━━━ Study material ━━━
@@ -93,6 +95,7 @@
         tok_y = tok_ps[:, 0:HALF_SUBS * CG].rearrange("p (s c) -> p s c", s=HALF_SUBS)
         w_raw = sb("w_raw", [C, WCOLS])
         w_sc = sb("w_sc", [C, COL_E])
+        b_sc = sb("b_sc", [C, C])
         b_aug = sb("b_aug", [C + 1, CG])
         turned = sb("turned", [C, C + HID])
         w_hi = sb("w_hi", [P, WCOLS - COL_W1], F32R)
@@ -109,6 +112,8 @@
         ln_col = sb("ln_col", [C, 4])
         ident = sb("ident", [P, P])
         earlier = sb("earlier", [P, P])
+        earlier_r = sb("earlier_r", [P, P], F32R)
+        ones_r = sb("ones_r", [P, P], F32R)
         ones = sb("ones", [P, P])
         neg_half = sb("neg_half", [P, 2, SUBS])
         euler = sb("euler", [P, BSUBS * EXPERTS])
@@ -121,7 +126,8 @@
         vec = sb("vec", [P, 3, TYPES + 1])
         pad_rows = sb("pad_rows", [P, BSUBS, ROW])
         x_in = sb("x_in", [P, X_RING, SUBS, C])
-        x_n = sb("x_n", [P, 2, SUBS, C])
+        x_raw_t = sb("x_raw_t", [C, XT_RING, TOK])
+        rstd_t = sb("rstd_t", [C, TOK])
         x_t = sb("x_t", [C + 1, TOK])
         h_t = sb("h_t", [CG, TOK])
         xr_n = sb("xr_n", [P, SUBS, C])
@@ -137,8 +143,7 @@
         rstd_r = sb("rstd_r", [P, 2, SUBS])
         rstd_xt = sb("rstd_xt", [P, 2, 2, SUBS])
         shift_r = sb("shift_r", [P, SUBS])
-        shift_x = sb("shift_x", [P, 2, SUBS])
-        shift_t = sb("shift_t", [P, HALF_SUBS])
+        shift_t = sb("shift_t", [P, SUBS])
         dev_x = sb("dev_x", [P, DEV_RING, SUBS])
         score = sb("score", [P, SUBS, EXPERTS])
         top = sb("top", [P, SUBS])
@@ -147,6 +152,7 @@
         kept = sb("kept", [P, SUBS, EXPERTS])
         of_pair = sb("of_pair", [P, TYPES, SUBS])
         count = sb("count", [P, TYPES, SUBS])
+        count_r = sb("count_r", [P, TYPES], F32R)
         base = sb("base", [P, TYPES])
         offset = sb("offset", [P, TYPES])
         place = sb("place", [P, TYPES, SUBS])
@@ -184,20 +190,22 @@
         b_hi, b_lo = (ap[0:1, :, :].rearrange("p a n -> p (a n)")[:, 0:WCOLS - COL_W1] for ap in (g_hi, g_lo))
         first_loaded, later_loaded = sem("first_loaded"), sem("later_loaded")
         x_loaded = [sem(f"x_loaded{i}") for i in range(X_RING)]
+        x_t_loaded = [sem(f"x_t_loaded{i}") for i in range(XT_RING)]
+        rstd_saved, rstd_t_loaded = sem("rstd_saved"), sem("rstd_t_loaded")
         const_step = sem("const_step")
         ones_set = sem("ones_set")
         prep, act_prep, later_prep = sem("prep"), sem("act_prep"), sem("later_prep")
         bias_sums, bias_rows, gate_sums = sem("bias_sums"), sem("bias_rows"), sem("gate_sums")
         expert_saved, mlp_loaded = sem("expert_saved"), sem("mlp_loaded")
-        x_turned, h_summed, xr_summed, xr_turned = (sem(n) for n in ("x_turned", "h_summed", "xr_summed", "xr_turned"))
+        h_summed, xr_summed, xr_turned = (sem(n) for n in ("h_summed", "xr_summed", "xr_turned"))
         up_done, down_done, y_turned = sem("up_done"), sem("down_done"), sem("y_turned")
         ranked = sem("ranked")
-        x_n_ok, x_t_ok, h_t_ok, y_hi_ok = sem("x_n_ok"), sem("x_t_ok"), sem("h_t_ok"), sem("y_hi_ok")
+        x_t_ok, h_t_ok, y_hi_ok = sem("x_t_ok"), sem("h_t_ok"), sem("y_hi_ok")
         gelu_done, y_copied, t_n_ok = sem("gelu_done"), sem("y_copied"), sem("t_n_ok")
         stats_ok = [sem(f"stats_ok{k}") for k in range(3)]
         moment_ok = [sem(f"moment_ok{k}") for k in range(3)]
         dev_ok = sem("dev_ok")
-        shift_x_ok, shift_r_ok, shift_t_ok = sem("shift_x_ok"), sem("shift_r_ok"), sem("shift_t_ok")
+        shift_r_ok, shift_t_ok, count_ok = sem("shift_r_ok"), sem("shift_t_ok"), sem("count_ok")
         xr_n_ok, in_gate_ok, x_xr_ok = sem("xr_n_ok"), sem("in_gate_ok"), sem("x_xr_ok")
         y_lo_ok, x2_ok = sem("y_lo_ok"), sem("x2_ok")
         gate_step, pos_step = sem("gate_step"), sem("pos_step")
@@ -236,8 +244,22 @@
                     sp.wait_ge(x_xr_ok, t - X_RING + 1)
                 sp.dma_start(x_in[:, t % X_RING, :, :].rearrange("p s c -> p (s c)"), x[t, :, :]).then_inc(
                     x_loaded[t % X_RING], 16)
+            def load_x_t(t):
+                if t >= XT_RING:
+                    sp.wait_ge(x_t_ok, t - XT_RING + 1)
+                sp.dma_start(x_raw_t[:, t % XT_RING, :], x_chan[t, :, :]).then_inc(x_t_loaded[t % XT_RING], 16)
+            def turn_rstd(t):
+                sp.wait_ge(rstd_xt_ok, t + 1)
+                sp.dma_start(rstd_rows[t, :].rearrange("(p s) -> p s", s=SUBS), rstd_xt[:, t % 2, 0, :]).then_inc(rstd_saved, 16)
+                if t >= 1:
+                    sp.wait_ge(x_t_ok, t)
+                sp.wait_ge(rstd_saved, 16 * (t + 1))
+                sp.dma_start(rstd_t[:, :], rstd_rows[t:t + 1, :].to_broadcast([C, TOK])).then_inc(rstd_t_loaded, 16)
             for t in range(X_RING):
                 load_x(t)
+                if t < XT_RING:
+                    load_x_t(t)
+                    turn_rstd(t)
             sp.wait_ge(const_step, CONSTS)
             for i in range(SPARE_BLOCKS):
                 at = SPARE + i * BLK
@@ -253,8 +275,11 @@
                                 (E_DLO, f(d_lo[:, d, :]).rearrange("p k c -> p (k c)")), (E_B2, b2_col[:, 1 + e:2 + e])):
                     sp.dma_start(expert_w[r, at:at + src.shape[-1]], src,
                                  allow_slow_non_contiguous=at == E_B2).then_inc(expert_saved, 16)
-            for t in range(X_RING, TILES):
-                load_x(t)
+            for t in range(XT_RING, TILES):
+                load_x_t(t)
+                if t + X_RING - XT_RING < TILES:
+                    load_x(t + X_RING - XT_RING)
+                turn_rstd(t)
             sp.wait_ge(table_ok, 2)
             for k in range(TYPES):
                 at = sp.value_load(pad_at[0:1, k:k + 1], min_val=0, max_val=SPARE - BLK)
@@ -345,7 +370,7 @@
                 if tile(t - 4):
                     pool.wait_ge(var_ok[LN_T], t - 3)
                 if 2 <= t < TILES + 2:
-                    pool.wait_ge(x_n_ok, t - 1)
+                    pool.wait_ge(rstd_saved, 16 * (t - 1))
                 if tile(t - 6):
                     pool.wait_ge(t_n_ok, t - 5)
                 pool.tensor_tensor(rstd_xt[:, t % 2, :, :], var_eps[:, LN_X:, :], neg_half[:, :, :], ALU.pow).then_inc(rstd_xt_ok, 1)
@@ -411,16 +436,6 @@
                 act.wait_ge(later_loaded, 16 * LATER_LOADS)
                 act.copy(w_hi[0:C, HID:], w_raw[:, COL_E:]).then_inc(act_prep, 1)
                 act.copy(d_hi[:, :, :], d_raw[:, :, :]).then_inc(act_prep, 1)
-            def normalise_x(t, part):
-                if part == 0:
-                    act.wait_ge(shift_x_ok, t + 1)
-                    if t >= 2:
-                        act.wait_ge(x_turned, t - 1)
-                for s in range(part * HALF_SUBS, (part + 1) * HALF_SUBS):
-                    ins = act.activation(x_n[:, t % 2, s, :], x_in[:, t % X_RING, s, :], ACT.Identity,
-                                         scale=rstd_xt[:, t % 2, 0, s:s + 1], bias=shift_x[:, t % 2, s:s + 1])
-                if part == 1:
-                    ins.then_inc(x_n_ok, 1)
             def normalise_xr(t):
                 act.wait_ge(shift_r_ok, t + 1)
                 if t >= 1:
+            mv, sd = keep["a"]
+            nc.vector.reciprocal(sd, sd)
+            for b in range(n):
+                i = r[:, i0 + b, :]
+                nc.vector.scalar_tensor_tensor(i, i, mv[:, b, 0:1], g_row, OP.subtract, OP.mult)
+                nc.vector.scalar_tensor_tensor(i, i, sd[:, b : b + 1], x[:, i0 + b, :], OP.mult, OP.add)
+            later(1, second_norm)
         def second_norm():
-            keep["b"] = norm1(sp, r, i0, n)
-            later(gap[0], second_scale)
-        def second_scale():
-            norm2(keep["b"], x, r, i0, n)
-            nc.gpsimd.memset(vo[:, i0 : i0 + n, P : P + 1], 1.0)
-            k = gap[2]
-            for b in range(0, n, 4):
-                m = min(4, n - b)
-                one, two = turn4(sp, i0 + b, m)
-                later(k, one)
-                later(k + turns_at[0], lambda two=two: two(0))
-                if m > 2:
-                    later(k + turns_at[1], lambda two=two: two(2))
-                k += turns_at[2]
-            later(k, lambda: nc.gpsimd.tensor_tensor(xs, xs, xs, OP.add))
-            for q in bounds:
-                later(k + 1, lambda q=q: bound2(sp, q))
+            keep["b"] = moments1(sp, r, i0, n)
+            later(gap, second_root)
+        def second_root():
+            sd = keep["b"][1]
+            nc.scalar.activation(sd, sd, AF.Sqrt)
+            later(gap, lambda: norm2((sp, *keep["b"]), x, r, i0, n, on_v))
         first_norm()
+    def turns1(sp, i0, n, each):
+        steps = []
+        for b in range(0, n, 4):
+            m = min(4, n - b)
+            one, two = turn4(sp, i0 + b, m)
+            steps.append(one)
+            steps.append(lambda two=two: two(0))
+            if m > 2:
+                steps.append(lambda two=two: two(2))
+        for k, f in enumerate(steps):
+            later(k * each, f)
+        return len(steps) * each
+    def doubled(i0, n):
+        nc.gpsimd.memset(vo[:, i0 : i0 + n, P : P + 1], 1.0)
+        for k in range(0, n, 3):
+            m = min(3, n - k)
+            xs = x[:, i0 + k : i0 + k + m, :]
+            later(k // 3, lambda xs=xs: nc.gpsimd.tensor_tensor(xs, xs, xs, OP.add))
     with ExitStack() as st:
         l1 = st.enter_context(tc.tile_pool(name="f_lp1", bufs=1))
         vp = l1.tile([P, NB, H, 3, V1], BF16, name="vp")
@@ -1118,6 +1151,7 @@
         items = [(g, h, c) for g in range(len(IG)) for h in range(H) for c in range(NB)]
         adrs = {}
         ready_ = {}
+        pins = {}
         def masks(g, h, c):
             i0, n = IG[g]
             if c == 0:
━━━
Directions for this task
Only a number is wanted: how many lines above include "gpsimd"?

Your response
4